DATASET =

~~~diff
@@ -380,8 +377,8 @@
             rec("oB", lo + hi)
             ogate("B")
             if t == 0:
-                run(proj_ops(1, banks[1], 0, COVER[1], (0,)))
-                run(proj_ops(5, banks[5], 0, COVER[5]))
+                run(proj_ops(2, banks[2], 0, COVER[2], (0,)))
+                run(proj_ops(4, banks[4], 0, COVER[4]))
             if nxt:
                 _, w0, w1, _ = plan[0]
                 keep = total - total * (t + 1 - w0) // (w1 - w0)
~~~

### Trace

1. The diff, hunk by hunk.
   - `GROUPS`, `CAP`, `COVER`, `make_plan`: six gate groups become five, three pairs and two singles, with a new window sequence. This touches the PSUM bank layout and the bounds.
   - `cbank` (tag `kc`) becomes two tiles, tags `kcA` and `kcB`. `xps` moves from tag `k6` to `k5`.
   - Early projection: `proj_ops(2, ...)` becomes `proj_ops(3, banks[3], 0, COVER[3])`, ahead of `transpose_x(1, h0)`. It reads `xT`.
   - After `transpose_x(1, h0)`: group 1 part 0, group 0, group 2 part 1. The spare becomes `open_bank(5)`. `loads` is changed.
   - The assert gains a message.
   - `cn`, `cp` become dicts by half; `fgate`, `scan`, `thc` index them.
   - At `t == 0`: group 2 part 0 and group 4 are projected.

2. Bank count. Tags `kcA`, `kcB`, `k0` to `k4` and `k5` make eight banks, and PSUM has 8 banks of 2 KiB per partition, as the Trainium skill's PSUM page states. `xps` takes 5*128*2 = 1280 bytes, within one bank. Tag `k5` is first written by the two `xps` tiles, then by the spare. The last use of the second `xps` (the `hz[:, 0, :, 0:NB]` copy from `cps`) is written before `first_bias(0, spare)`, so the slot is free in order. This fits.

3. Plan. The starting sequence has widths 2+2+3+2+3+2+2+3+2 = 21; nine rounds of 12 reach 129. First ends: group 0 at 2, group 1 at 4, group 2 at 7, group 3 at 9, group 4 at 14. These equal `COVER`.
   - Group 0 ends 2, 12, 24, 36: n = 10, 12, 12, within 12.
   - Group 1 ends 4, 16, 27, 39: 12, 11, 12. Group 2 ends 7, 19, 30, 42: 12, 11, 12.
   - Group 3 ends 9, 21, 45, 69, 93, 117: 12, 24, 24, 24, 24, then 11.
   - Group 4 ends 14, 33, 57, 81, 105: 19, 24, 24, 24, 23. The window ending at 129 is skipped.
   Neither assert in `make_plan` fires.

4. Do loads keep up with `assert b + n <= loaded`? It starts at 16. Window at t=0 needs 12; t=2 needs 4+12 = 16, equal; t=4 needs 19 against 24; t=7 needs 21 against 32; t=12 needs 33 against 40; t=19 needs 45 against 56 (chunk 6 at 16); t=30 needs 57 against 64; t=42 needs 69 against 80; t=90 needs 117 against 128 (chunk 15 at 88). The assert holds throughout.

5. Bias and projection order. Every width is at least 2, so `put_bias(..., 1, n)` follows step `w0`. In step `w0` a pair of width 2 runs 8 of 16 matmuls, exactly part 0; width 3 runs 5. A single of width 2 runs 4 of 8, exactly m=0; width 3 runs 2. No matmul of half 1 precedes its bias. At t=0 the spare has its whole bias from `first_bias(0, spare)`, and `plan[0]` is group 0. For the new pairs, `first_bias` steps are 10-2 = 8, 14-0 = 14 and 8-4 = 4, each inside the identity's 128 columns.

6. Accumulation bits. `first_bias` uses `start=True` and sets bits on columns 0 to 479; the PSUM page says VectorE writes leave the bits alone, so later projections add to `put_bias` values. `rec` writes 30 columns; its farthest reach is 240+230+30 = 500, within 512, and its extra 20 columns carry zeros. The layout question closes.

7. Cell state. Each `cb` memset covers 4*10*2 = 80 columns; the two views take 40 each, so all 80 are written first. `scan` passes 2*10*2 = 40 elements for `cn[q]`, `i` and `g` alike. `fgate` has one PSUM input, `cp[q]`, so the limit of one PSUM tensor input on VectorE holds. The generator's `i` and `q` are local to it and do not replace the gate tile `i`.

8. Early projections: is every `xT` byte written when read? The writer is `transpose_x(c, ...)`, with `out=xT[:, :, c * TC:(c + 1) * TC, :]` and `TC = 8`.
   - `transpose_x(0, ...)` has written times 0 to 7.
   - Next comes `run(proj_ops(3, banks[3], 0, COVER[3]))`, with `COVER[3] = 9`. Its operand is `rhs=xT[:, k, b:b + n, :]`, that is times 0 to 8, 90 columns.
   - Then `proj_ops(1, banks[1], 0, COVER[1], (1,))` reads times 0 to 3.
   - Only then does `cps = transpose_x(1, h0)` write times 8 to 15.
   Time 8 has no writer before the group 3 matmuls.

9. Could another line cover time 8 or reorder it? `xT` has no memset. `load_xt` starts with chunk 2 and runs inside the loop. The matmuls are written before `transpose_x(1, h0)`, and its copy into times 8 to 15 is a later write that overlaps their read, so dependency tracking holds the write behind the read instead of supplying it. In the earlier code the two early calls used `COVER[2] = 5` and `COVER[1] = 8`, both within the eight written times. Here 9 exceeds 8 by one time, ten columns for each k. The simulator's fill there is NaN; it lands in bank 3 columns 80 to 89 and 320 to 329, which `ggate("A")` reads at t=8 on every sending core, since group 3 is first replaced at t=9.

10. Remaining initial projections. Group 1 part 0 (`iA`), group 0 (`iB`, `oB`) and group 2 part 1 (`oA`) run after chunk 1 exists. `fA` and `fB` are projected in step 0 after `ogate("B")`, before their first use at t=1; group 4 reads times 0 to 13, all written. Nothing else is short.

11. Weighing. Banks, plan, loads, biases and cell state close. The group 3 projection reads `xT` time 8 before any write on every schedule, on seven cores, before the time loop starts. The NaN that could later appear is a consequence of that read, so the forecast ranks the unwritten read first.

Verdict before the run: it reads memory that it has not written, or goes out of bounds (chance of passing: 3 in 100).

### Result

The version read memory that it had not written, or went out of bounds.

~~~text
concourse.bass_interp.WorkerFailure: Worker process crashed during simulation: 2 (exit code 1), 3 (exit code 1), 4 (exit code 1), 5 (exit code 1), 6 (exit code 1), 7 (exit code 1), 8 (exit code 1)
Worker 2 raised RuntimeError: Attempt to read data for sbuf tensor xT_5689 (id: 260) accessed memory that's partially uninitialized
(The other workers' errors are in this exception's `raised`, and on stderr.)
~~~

EXERCISE REQUIREMENTS =
Whenever a line in the records contains the word "raised", copy that line.

RESULT OF THIS TASK =
Worker 2 raised RuntimeError: Attempt to read data for sbuf tensor xT_5689 (id: 260) accessed memory that's partially uninitialized
(The other workers' errors are in this exception's `raised`, and on stderr.)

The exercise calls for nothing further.